After one or two rounds of feedback, the draft is ready. I say “publish it” and Claude connects to the server via SSH, creates the post in WordPress with all the formatting, and either publishes it immediately or sets it to a scheduled time. I never open the WordPress editor. I never copy-paste anything.
This Is Not Translation
I want to be clear about something: what Claude does is not translation. I am not writing a Korean article and asking it to convert it to English. I am giving directions in Korean and Claude is writing original English content based on those directions.
The difference matters. A translated article reads like a translated article — the sentence structure, the idioms, the flow all feel slightly off. What Claude produces reads like it was originally written in English, because it was. My Korean input is the creative direction, not the source text.
Think of it like this: a film director does not need to operate the camera to make a great movie. They need a vision, the ability to communicate that vision, and a skilled crew to execute it. I am the director. Claude is the entire crew.
What I Can Do That Google Translate Cannot
The feedback loop is what makes this work. Here are some real examples:
When Claude wrote the first version of my blog setup post, it was technically accurate but read like a tutorial. I told Claude in Korean: “This is too dry. I want it to feel like I am telling a friend about my weekend project, not writing documentation.” Claude rewrote the entire thing with a different tone. A translation tool cannot do that.
When I wanted to add a section about transparency — that AI wrote the post — I explained the concept in Korean and Claude understood not just what I wanted to say, but why I wanted to say it and how it should fit into the article’s narrative arc. A translation tool definitely cannot do that.
When I said “I want the process of making the post to be visible in the post itself,” Claude restructured the entire article around the conversation flow. It understood the meta-level intent: that the medium is the message. No translation tool on earth can handle that kind of nuance.
The Numbers
Let me give you some rough numbers for how long each post takes:
| Step | Time |
|---|---|
| Thinking about what to write | 5-10 min |
| Explaining it to Claude in Korean | 2-3 min |
| Claude writing the first draft | ~30 sec |
| Reading the draft and giving feedback | 5-10 min |
| Claude revising | ~30 sec |
| Final review and “publish it” | 2-3 min |
| Total | 15-25 min |
If I were writing these posts in English myself, each one would take at least 2-3 hours. And the result would be worse — more grammatical errors, less natural flow, more awkward phrasing. The AI is genuinely better at English writing than I am, and I am okay with that.
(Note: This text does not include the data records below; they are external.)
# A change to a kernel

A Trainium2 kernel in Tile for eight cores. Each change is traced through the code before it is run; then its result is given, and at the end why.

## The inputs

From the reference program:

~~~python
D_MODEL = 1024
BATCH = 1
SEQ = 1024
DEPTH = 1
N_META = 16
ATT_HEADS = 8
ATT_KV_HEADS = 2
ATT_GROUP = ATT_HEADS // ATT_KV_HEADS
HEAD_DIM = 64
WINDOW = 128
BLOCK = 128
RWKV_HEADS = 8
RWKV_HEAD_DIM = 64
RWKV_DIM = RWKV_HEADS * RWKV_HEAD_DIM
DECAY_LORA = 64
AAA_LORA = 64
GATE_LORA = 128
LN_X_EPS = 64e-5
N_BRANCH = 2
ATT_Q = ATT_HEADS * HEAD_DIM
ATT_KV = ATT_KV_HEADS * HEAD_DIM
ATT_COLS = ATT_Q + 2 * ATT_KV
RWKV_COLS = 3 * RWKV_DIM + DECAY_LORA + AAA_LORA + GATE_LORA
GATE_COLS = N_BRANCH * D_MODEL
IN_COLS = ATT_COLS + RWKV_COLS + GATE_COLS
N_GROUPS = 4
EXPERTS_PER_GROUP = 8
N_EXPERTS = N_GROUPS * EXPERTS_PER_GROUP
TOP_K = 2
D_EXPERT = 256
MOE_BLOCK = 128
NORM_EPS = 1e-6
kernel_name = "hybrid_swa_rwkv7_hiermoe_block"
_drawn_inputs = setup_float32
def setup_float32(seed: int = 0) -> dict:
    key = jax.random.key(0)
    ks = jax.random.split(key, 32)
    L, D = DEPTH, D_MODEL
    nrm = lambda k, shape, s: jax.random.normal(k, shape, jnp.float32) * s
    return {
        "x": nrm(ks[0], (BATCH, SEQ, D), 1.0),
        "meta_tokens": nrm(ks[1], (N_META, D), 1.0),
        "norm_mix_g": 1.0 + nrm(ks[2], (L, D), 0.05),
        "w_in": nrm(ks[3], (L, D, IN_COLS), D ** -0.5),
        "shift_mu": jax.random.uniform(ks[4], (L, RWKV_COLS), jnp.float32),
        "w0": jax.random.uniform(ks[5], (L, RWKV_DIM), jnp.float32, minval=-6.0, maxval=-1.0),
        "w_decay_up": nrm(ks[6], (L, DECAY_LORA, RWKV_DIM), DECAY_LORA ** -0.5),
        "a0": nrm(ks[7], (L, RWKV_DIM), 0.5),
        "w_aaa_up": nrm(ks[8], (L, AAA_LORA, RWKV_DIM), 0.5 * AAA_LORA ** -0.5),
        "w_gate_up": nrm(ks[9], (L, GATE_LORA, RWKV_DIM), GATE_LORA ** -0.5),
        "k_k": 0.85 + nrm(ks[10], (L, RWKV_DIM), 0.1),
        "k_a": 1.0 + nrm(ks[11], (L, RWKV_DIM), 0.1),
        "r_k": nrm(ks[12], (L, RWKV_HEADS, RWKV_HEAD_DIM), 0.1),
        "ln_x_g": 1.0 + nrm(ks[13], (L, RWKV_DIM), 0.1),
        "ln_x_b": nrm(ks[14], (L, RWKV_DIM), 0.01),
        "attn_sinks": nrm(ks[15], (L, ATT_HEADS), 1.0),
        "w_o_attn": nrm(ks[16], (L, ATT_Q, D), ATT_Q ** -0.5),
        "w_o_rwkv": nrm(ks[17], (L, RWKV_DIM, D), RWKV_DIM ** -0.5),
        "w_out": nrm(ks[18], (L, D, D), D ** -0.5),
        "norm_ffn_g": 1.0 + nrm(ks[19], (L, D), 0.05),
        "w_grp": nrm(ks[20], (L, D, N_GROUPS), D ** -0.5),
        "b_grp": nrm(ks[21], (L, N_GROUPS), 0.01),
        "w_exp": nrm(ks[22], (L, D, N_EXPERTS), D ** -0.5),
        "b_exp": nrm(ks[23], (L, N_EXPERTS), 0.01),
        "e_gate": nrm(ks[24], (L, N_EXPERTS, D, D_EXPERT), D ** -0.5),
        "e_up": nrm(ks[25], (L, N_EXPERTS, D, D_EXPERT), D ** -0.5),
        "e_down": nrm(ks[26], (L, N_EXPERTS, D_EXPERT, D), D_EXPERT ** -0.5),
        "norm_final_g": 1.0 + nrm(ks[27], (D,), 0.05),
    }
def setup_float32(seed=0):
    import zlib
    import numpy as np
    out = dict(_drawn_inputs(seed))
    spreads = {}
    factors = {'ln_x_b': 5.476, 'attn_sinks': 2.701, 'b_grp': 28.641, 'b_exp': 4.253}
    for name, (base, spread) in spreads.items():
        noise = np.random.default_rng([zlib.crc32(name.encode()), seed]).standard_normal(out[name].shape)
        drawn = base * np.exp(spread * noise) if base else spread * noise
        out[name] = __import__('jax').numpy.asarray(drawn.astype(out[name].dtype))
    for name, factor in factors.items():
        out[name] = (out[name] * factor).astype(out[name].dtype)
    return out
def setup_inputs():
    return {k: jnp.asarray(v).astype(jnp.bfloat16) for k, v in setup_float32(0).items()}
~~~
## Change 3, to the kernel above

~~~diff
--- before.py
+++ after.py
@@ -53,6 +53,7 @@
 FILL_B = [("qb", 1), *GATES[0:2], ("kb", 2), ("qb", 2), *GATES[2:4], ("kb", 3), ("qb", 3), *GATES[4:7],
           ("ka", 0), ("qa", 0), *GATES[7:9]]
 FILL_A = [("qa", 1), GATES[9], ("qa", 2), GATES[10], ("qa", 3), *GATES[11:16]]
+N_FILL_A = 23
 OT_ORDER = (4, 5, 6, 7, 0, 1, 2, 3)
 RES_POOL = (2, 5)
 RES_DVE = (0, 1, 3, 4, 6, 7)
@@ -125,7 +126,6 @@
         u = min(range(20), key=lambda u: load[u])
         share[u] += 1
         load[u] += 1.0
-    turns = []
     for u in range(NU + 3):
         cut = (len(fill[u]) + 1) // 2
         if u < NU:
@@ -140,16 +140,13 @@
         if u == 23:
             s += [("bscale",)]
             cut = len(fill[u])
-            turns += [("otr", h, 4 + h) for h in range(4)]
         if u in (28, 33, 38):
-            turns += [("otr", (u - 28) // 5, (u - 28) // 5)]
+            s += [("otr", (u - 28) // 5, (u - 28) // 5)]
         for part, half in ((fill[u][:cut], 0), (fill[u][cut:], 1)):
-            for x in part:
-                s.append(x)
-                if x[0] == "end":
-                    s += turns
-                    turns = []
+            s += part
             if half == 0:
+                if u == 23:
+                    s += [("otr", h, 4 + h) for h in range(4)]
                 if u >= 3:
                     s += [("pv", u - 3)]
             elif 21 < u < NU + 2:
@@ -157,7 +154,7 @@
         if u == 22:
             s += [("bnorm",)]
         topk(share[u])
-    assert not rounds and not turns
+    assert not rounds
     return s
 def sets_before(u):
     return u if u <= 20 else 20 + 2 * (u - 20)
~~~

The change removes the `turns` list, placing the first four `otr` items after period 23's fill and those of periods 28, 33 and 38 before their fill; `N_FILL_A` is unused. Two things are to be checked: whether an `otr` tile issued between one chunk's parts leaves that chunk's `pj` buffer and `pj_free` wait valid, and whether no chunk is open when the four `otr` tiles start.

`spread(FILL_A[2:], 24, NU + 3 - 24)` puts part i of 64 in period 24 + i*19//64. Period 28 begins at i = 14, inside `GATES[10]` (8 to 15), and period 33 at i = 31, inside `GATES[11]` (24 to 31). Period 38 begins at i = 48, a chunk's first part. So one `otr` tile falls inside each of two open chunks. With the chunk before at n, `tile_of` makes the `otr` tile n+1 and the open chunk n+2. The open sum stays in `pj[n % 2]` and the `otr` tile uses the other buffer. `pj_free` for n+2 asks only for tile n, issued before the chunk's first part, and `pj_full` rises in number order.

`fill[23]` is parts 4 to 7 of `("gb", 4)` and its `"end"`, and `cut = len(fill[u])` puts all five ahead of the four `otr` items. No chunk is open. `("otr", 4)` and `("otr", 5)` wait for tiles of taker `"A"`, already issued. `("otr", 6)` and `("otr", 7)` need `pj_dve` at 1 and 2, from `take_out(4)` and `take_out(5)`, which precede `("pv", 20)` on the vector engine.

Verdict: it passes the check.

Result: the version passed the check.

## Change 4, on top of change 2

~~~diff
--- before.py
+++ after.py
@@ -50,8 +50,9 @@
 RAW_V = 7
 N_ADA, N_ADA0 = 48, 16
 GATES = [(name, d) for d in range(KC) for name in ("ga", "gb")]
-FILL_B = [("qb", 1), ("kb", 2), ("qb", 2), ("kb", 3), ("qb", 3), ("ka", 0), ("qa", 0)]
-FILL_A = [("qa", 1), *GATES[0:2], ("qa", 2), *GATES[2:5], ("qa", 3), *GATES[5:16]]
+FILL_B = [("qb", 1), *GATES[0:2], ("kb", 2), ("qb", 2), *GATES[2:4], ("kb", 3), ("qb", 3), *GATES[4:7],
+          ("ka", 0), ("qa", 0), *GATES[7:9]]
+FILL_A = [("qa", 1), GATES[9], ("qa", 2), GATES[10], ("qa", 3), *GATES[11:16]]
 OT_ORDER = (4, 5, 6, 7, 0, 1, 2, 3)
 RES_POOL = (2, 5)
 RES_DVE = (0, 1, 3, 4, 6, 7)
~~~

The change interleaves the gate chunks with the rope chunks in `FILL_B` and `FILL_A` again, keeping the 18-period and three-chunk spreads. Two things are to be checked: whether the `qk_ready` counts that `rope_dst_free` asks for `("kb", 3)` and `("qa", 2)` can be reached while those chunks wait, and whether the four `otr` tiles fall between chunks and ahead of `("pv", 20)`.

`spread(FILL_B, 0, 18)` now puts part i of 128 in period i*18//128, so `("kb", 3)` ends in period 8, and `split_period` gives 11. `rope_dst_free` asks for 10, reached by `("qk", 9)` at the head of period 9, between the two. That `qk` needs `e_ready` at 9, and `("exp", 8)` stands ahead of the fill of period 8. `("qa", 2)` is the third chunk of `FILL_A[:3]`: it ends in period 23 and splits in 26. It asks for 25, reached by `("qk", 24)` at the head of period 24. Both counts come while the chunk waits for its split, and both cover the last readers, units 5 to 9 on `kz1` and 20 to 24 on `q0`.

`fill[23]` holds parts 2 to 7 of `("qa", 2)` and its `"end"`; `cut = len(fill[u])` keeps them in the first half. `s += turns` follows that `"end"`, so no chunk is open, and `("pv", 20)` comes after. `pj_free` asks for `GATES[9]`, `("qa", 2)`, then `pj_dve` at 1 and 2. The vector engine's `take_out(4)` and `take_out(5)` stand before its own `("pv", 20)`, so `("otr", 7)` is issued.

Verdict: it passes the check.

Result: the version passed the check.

The Language Barrier Is Gone
This is the part that still feels kind of unreal to me. For my entire career, the English internet has been the bigger market — more readers, more ad revenue, more opportunities. But the language barrier always held me back. Not because I cannot communicate in English, but because I cannot write well in English. There is a huge difference between being able to order coffee in English and being able to write a blog post that people actually want to read.
AI erased that barrier. Completely. I can now publish English content that reads naturally, has the right tone, and conveys exactly what I want to say — all while thinking and directing entirely in Korean.
If you are a non-native English speaker who has been putting off creating English content, this workflow might change things for you too. You do not need to be fluent in English anymore. You just need to be fluent in your ideas.
How This Post Was Made
This one is extra meta. I told Claude in Korean: “Write a post about how I use you to write blog posts in English.” Claude pointed out the recursion and wrote it anyway. I gave feedback to add more specific examples from our actual conversations and to include the time breakdown table. Claude revised and published.
Total time from “let us write the next post” to published: about 20 minutes. Most of that was me reading and thinking about feedback, not typing.
This post was written with Claude AI. I provided the direction, topic, and key points in Korean — Claude turned it into the article you just read.